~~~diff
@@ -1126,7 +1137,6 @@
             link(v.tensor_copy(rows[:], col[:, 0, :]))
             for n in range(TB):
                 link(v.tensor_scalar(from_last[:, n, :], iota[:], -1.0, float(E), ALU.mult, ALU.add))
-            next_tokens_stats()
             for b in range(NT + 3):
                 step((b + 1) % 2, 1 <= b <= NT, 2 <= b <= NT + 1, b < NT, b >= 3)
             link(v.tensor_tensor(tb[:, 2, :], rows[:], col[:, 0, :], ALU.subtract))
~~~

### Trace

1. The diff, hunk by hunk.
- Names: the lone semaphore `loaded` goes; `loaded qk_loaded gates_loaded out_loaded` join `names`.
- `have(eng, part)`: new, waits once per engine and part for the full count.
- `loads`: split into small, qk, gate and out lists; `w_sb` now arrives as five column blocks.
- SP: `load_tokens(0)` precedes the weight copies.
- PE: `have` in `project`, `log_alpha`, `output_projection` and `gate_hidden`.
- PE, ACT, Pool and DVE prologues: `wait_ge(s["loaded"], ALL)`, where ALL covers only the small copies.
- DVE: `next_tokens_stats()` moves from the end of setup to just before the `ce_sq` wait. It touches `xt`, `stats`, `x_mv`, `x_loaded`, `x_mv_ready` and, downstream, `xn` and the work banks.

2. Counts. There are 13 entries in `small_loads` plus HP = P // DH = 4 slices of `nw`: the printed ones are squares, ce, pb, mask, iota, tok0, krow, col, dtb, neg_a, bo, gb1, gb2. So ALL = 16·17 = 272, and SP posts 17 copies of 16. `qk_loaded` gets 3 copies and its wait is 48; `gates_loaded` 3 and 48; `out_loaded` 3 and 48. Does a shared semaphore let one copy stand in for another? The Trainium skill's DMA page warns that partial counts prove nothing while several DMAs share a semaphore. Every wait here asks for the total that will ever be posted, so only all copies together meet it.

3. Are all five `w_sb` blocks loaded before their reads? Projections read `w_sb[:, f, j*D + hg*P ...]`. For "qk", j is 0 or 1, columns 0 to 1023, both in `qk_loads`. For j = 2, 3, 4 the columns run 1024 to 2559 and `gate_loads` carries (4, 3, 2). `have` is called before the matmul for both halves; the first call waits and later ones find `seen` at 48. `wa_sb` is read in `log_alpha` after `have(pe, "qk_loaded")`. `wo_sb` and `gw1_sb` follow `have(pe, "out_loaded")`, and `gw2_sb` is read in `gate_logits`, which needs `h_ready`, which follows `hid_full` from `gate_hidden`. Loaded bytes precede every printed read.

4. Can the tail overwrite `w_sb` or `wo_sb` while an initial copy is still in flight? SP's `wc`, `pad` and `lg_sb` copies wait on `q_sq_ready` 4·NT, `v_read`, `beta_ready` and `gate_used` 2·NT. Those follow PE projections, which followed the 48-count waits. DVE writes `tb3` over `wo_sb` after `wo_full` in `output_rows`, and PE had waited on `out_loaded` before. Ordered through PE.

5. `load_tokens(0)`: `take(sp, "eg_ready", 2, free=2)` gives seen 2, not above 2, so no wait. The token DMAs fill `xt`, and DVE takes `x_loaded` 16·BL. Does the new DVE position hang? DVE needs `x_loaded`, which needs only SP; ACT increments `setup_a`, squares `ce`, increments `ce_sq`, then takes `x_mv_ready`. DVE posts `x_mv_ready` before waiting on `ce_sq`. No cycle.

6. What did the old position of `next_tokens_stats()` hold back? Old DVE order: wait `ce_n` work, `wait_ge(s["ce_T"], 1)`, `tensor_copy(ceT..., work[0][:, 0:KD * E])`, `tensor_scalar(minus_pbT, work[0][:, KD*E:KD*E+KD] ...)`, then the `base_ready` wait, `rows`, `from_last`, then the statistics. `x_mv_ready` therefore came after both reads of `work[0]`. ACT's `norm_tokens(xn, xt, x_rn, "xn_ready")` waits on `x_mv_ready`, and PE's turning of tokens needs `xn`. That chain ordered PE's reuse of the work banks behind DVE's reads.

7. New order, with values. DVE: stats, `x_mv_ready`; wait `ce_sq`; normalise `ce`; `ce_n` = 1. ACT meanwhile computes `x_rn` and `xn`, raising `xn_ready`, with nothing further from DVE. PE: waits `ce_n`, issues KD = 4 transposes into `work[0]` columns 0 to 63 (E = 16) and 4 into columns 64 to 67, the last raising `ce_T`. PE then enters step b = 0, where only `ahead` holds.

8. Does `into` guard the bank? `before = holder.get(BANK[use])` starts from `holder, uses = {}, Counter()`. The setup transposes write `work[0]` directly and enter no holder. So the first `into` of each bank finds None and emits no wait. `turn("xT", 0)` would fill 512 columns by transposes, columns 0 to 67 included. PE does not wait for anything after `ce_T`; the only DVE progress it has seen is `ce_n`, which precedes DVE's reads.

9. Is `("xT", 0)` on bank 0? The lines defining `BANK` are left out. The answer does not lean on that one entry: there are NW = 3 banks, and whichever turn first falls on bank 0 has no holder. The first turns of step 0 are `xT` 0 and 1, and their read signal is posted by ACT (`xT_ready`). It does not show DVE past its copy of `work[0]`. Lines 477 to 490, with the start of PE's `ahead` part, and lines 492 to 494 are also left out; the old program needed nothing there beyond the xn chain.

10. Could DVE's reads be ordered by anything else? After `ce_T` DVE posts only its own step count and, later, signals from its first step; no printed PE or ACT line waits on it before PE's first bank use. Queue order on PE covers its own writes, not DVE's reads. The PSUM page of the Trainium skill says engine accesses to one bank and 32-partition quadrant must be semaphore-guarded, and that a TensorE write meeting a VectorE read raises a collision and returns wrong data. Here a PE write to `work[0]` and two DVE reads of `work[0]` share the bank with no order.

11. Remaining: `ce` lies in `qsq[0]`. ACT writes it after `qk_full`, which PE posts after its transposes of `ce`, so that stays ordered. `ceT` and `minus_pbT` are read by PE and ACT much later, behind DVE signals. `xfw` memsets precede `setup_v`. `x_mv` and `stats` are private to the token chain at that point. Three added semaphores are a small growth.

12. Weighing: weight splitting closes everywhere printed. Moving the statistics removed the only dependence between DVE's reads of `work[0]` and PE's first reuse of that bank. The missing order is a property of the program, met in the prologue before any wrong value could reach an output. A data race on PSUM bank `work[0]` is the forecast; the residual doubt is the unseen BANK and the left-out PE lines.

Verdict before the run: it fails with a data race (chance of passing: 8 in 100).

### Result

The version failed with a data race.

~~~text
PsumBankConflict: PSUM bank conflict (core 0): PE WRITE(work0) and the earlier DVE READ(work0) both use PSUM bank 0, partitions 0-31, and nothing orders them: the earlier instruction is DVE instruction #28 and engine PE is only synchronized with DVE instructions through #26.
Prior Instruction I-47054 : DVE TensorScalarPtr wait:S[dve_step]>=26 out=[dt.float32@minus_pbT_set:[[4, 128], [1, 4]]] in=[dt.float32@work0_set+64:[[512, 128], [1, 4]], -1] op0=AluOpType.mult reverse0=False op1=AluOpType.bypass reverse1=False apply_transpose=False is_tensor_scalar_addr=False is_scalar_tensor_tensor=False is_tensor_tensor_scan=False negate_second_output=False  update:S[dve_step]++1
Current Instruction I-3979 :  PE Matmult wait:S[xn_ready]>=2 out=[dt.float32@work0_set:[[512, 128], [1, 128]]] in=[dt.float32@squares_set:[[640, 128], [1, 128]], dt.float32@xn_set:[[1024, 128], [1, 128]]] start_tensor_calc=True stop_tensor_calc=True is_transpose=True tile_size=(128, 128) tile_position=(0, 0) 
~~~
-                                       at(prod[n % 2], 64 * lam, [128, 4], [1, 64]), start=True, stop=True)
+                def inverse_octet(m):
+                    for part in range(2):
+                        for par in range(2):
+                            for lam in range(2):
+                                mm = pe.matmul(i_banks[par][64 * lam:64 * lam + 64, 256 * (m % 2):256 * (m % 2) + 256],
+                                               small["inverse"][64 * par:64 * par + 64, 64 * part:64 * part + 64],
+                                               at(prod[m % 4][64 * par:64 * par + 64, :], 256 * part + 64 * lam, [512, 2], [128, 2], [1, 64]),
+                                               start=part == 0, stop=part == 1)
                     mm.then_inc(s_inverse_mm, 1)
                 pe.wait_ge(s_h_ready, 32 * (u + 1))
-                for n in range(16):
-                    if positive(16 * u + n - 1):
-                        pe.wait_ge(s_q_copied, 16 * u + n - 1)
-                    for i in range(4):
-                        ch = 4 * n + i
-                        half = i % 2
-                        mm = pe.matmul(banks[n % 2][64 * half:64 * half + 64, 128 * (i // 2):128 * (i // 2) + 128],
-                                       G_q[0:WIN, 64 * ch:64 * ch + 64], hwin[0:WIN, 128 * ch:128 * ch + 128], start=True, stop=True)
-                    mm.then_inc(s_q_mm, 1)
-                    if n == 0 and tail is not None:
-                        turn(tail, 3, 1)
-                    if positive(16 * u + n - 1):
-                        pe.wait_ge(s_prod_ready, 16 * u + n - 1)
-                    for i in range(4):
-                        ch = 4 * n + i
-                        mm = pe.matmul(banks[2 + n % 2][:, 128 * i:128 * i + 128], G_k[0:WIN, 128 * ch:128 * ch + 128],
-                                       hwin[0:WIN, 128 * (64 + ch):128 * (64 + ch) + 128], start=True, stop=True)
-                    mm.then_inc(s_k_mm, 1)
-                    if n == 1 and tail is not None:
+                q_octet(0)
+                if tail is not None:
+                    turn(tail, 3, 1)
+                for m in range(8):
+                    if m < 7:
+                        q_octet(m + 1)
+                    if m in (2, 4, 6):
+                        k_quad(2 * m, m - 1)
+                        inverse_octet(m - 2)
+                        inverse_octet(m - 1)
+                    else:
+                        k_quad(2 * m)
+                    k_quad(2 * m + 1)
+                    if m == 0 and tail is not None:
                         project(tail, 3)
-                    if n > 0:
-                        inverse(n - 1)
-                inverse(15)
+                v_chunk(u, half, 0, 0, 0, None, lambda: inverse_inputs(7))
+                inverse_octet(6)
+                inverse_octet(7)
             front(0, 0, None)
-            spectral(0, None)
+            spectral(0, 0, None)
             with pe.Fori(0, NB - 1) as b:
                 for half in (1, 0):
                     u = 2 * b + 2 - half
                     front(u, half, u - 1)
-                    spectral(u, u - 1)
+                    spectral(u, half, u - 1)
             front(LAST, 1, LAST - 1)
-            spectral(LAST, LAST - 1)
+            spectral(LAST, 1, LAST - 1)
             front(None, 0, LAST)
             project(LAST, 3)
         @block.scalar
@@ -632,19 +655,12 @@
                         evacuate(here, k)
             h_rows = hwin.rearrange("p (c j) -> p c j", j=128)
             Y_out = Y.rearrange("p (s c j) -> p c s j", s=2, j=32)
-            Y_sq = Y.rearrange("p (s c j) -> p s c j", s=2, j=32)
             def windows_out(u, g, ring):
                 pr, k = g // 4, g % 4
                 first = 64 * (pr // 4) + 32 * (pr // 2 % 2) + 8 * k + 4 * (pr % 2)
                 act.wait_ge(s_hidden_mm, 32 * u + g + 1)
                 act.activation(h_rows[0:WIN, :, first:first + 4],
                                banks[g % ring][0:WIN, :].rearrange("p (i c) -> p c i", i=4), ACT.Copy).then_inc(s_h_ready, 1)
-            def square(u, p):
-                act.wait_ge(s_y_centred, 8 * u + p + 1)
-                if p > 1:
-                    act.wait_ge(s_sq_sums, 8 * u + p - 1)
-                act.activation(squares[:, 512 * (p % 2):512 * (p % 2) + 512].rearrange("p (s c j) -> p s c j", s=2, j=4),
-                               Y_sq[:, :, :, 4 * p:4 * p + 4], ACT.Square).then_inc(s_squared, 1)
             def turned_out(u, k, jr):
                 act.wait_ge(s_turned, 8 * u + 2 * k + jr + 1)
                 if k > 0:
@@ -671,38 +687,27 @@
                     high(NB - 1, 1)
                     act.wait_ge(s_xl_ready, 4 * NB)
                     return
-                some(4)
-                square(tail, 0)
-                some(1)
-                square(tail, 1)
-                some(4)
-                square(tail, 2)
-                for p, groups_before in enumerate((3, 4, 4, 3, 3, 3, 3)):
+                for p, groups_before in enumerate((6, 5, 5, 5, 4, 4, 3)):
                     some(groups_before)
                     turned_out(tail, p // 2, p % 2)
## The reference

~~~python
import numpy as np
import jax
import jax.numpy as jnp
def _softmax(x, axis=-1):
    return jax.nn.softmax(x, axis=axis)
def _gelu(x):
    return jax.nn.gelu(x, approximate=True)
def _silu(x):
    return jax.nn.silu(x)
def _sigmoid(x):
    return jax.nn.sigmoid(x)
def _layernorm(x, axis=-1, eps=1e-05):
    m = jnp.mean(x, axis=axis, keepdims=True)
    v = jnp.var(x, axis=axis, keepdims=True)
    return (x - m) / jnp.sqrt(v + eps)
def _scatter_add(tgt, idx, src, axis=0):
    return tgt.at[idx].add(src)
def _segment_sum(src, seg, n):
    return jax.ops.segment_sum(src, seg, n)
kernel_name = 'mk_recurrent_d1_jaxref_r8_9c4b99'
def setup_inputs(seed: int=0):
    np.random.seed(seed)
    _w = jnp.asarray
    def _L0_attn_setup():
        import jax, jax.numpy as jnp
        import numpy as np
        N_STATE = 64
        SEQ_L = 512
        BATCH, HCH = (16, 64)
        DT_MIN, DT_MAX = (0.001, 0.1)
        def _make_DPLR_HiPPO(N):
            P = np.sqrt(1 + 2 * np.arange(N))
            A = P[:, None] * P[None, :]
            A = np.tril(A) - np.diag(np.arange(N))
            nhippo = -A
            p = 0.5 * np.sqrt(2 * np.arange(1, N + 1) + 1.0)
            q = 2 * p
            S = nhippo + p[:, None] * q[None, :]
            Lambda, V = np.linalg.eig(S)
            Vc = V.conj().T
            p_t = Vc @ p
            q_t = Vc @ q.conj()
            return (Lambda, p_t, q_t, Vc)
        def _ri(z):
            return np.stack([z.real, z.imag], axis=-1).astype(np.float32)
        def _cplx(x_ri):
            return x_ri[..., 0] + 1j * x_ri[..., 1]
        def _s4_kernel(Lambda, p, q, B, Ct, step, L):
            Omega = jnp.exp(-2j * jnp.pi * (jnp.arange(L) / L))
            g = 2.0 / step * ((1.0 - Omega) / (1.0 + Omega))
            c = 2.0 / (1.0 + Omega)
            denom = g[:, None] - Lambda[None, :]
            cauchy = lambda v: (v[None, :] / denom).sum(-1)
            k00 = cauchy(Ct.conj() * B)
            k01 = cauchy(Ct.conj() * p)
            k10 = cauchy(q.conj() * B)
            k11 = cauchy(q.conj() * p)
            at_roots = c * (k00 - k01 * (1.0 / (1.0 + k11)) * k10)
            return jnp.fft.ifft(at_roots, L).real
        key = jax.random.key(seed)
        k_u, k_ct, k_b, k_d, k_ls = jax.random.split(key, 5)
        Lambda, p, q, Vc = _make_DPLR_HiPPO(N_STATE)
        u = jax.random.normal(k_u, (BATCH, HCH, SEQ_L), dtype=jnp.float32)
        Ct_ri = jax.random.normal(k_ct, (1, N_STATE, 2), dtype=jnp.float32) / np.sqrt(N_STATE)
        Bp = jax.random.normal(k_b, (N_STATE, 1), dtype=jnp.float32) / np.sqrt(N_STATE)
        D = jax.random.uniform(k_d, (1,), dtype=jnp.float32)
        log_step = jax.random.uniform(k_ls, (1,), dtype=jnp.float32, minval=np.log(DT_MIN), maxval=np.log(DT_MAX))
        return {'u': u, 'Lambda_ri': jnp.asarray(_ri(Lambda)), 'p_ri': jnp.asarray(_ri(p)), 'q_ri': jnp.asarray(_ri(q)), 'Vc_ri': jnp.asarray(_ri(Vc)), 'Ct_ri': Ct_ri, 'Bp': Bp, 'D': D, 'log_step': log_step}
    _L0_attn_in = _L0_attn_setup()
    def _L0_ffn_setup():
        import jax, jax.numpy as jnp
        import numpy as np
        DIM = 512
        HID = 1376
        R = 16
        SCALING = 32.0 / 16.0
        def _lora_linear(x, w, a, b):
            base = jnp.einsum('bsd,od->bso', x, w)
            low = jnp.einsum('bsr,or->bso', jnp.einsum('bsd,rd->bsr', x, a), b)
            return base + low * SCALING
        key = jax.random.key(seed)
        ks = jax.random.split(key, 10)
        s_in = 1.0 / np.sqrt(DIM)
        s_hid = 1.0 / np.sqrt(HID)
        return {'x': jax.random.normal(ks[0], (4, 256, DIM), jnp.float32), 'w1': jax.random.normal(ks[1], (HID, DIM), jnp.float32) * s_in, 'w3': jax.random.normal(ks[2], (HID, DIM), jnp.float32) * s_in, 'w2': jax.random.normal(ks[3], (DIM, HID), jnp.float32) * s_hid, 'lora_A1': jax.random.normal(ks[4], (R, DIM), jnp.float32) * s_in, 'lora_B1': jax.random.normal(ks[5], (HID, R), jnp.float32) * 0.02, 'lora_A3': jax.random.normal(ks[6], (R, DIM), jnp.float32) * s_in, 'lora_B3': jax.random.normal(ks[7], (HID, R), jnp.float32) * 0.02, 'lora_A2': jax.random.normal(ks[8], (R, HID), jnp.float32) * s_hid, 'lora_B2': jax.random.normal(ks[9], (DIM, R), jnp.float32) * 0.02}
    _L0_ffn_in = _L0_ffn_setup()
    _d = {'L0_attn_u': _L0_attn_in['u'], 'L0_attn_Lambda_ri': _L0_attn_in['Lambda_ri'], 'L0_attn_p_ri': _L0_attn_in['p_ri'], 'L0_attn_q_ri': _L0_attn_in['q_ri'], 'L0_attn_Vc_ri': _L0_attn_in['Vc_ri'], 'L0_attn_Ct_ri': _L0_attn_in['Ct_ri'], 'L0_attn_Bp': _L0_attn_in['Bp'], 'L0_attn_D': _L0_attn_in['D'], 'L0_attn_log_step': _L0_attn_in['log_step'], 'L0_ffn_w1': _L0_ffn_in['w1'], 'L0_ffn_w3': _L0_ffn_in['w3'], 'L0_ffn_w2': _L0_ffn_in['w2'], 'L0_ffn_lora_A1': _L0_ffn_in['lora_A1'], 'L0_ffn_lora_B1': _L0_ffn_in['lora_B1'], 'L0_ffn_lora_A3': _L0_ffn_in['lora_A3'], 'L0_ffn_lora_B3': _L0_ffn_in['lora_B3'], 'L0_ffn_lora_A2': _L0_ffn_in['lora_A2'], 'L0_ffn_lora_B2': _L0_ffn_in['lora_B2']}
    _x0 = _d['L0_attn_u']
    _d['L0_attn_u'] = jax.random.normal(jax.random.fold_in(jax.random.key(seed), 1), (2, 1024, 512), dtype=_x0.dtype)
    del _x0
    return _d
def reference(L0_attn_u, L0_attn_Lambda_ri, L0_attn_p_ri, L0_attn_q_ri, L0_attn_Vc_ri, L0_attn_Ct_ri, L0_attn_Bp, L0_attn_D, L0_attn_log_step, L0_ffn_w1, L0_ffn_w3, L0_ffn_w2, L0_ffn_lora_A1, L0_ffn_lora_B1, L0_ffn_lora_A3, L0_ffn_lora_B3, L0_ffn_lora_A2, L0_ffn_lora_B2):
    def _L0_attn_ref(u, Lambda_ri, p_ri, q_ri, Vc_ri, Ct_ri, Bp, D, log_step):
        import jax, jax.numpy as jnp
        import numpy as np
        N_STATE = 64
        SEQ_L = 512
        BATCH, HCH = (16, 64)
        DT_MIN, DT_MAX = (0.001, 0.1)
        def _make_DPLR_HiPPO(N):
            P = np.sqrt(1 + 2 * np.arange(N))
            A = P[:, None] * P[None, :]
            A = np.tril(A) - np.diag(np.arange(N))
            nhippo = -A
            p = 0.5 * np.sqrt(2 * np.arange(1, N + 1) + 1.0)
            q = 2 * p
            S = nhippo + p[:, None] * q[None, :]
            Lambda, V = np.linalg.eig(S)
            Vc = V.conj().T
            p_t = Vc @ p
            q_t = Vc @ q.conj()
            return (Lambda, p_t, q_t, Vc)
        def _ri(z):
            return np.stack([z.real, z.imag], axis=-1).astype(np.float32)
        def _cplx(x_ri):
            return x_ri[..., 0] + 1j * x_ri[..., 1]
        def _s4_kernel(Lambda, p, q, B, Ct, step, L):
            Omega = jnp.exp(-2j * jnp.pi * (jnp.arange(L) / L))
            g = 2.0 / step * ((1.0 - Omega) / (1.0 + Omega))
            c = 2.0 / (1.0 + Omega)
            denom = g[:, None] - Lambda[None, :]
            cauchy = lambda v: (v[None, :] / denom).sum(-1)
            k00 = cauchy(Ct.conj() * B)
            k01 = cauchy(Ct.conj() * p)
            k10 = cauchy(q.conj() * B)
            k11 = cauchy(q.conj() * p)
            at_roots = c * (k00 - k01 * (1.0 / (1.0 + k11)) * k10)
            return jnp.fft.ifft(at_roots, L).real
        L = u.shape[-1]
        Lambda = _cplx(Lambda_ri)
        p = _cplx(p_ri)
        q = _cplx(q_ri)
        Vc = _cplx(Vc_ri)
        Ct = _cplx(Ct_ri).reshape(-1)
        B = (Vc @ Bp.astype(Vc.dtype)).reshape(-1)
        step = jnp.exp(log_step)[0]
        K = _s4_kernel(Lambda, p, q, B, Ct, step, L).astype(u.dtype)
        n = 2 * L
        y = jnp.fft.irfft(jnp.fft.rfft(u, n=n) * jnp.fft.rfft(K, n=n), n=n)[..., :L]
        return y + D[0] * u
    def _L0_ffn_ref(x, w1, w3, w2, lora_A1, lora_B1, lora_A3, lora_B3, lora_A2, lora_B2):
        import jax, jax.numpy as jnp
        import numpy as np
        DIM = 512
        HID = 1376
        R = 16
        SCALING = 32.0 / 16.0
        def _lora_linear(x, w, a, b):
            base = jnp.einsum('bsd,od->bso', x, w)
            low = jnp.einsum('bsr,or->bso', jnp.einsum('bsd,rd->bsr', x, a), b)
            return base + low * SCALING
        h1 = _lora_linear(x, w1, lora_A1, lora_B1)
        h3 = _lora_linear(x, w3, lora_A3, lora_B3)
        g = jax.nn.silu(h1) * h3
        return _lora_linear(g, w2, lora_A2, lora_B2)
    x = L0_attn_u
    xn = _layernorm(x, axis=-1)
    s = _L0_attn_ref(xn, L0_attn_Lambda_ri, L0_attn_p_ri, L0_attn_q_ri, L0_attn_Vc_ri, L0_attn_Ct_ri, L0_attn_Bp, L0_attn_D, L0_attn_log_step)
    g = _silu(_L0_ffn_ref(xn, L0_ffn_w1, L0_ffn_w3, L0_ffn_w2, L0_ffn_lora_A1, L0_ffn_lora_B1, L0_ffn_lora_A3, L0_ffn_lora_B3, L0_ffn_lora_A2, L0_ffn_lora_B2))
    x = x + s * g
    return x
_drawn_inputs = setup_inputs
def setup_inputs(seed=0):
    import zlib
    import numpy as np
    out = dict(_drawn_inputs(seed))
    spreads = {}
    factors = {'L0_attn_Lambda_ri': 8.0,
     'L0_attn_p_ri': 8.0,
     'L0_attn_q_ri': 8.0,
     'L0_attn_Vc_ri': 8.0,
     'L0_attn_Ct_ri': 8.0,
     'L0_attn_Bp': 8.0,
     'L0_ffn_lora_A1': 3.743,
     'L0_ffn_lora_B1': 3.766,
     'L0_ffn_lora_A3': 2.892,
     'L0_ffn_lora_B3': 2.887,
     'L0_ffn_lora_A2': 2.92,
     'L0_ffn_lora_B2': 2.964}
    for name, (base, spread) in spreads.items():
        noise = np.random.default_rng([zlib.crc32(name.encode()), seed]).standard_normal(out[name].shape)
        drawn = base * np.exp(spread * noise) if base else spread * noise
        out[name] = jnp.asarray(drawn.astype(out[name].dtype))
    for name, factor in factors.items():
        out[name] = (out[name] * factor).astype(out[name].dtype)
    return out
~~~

══════════════════════════════

- What is required: Keeping every character as it is, restate the lines above that run from the line with "the full count." through the line with "the work banks.", both included, and nothing else.

- Exercise response:
- `have(eng, part)`: new, waits once per engine and part for the full count.
- `loads`: split into small, qk, gate and out lists; `w_sb` now arrives as five column blocks.
- SP: `load_tokens(0)` precedes the weight copies.
- PE: `have` in `project`, `log_alpha`, `output_projection` and `gate_hidden`.
- PE, ACT, Pool and DVE prologues: `wait_ge(s["loaded"], ALL)`, where ALL covers only the small copies.
- DVE: `next_tokens_stats()` moves from the end of setup to just before the `ce_sq` wait. It touches `xt`, `stats`, `x_mv`, `x_loaded`, `x_mv_ready` and, downstream, `xn` and the work banks.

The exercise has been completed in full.